Présentation du numéro 42 de la revue Sociologies Pratiques : « Manager en proximité, quel travail ? »
Coordination scientifique :
Pascal Ughetto, professeur de sociologie à l’Université Gustave Eiffel, chercheur au Laboratoire techniques, territoires et sociétés (LATTS)
Coordination éditoriale :
Marie Benedetto-Meyer, maitresse de conférence à l’Université de technologie de Troyes, chercheure associée au laboratoire Printemps
Nathalie Hugot, consultante à l’Association pour l’emploi des cadres (APEC), chercheure associée au Centre Maurice Halbwachs (CMH)

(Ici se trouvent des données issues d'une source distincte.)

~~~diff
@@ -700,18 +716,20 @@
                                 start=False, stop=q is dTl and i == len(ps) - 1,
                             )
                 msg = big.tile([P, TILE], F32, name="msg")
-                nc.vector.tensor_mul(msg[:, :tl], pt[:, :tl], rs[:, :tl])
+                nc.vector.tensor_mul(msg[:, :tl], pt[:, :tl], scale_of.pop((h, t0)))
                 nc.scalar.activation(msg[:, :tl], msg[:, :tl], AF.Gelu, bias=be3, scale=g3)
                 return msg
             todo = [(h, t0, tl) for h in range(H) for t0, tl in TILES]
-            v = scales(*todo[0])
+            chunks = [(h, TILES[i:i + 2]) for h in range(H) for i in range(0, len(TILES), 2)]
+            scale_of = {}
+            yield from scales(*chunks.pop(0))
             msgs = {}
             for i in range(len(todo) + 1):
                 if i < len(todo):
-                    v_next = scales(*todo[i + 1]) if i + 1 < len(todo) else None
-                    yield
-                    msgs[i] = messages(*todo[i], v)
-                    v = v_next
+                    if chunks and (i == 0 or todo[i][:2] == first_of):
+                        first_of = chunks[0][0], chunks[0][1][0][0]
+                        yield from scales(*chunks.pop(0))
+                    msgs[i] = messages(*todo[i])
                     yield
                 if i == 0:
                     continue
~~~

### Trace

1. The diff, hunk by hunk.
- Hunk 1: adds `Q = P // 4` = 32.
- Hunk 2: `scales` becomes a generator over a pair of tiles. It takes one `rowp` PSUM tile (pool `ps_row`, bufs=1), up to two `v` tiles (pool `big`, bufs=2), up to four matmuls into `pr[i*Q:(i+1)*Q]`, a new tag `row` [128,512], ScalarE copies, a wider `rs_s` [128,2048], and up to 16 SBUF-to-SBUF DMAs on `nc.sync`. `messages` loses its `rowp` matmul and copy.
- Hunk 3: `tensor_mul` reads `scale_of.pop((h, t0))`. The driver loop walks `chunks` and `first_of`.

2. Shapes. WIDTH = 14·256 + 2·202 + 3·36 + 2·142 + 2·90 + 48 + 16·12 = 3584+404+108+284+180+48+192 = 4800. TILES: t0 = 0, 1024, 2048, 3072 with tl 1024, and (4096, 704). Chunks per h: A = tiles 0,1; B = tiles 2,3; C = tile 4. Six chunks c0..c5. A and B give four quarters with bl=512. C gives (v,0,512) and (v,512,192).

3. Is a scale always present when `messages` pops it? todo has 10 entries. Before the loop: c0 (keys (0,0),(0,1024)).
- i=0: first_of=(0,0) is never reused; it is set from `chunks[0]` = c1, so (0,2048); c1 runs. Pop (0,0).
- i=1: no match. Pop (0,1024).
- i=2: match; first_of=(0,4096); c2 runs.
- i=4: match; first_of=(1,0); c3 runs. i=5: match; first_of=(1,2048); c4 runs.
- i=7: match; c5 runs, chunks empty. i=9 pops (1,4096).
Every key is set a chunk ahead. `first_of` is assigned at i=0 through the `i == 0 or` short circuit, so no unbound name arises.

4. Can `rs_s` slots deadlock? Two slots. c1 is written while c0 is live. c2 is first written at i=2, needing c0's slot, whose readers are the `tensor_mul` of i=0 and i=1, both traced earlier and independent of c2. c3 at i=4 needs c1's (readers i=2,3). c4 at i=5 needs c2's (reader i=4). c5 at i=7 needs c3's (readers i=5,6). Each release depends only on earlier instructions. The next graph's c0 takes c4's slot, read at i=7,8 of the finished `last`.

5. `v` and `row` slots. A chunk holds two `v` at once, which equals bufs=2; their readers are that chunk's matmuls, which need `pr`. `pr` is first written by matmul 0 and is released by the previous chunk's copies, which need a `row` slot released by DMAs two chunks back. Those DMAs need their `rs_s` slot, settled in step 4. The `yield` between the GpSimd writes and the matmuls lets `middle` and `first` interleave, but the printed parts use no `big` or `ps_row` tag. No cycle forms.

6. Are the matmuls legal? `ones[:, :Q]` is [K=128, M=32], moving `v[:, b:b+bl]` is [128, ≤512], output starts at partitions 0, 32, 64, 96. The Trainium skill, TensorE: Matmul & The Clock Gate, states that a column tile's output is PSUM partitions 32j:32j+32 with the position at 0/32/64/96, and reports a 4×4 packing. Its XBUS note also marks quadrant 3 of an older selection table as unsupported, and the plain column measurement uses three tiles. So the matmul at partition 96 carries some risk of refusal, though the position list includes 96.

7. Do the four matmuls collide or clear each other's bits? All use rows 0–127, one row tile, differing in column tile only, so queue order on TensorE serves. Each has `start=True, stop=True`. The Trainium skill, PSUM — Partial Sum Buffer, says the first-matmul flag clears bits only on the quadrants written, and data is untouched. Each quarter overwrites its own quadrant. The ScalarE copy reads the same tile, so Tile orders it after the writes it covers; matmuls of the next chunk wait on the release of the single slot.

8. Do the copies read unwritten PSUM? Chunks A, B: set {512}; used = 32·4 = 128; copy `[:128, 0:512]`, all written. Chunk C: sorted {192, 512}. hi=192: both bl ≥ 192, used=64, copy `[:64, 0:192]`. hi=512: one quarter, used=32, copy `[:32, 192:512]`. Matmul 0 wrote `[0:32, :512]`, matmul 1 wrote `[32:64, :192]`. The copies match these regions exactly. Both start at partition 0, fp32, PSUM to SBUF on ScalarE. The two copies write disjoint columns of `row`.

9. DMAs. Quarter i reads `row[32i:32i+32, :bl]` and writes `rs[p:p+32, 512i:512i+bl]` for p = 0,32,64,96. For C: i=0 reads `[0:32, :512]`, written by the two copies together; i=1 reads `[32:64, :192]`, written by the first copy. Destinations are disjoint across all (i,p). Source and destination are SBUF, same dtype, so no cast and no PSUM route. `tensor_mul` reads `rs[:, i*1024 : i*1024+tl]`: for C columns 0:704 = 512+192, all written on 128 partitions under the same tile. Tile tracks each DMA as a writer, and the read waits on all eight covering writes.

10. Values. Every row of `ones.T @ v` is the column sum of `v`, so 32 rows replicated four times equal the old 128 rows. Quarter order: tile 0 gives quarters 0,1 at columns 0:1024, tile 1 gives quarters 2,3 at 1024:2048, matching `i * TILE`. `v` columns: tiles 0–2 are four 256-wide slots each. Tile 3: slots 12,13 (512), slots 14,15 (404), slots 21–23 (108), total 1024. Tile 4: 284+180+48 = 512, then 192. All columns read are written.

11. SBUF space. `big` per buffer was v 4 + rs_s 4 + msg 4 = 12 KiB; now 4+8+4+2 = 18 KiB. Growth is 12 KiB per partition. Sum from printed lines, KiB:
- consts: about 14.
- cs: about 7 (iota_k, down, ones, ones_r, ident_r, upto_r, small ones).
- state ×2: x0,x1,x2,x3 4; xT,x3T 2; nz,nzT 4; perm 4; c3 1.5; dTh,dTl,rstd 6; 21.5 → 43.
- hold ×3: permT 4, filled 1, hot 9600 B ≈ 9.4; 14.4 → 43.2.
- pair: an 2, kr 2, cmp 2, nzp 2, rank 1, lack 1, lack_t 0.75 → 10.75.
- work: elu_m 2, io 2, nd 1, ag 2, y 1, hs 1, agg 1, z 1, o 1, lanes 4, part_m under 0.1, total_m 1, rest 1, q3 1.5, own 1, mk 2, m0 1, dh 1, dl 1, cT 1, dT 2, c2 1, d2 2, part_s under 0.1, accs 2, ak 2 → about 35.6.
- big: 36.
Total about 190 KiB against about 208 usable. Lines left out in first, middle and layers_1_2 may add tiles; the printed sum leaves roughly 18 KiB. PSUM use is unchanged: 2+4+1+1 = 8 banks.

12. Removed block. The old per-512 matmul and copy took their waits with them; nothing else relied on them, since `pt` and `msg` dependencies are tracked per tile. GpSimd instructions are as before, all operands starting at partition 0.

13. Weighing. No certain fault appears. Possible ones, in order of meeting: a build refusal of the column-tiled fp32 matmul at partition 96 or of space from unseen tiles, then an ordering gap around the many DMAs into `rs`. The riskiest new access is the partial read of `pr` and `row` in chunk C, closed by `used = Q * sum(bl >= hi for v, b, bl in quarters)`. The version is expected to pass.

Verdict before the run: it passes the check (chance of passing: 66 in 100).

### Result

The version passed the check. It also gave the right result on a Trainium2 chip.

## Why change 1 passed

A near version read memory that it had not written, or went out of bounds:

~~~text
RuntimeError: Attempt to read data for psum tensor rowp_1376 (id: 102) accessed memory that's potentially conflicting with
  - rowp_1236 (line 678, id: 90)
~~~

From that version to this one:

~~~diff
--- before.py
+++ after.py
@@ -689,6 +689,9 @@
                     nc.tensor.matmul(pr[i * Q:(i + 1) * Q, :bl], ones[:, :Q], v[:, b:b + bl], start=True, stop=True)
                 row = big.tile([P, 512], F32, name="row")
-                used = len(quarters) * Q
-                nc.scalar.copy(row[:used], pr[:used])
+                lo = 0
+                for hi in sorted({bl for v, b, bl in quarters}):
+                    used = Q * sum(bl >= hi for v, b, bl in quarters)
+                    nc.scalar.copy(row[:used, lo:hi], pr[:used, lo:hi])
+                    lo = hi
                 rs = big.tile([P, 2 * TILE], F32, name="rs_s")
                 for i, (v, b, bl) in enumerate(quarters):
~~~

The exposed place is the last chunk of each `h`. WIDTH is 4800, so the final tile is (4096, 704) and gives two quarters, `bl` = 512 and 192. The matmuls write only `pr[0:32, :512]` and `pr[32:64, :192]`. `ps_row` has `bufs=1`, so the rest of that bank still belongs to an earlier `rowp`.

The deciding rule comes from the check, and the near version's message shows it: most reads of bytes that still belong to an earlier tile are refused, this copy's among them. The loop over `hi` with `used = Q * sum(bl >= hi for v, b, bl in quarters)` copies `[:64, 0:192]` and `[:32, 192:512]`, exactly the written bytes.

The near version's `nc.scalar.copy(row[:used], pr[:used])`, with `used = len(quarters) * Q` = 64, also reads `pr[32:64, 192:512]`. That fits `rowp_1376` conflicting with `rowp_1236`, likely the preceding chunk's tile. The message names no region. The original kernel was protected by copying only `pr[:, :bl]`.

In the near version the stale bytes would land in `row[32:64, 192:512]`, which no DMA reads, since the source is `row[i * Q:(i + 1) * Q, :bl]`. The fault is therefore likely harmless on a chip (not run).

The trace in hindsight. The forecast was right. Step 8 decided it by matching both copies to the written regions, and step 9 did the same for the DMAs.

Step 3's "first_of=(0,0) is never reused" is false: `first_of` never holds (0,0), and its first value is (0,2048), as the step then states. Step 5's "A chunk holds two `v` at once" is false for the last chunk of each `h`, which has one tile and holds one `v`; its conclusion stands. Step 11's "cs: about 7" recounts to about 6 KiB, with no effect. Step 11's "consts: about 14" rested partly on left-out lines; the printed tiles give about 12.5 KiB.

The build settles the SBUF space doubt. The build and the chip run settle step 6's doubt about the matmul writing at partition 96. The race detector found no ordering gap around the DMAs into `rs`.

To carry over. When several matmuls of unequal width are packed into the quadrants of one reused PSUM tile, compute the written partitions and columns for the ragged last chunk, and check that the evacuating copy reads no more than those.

Alors que l’effectif de l’encadrement intermédiaire ne cesse d’augmenter depuis quarante ans, que savons-nous réellement de celles et ceux que l’on dénomme les « managers de proximité » ? Comment leur fonction évolue-t-elle dans un contexte de mutation du monde du travail et des organisations et de promesses récurrentes de raccourcissement des lignes hiérarchiques ? Comment recomposer une activité dont la contribution est régulièrement remise en question ? Par quels moyens et avec quelle légitimité exercent-ils aujourd’hui leur activité ? Telles sont les interrogations à l’origine de ce numéro. Pour ne pas s’en tenir à constater le rôle difficile que ces managers exercent (au contact régulier et direct avec les exécutants, et sommés de mettre en place la stratégie de l’entreprise), et pour aller au-delà de l’hétérogénéité des statuts, d’intitulés de postes, et de trajectoires de ces managers, le numéro privilégie une entrée par l’activité de ces managers. Les neuf contributions à ce numéro (sept articles et deux entretiens) permettent de mieux comprendre leur travail en train de se faire et saisir ce que recouvre aujourd’hui cette activité en pratique, à partir d’enquêtes empiriques réalisées auprès d’acteurs de terrain, afin de mettre en relief la capacité des managers, même sous contraintes, à réguler, articuler, construire et donner du sens à l’activité et à réaliser, en somme, un « travail d’organisation ».
Deux dimensions sont particulièrement mises en lumière à travers ce numéro :
La première concerne la manière dont le management est saisi et se saisit des outils de gestion et des modes managériales. Les dispositifs (tableaux de bords, process,..) sont étudiés dans leur double dimension, c’est-à-dire comme étant à la fois des outils de cadrage et de rationalisation des activités (au risque d’éloigner les managers des réalités du terrain), mais également comme autant de « prises » au service de l’action et la réalisation du travail d’articulation et de régulation, permettant l’objectivation, la mise en débat ou l’accompagnement cette fois au plus près des activités des équipes.
La deuxième est relative à la définition des compétences managériales et à la position professionnelle et sociale de ces managers. Sur ce point, les articles apportent un éclairage sur la tension entre, d’une part, une volonté de maintenir une image valorisante du manager et de ses compétences en les objectivant, de conserver le prestige social de la fonction et de continuer à faire de l’encadrement un « passage obligé » dans les carrières, et d’autre part la représentation écornée de cette activité, son caractère ingrat, « impossible », entre proximité avec les exécutants et relais des injonctions hiérarchiques.
Au final, le numéro montre à quel point manager en proximité est un travail, et met en relief la matérialité de ce travail dont l’art consiste à articuler logiques de gestion et situations concrètes. Il s’inscrit dans la volonté de rendre plus clair l’enjeu d’un progrès de la réflexion sur cette catégorie, sans céder à toute simplification.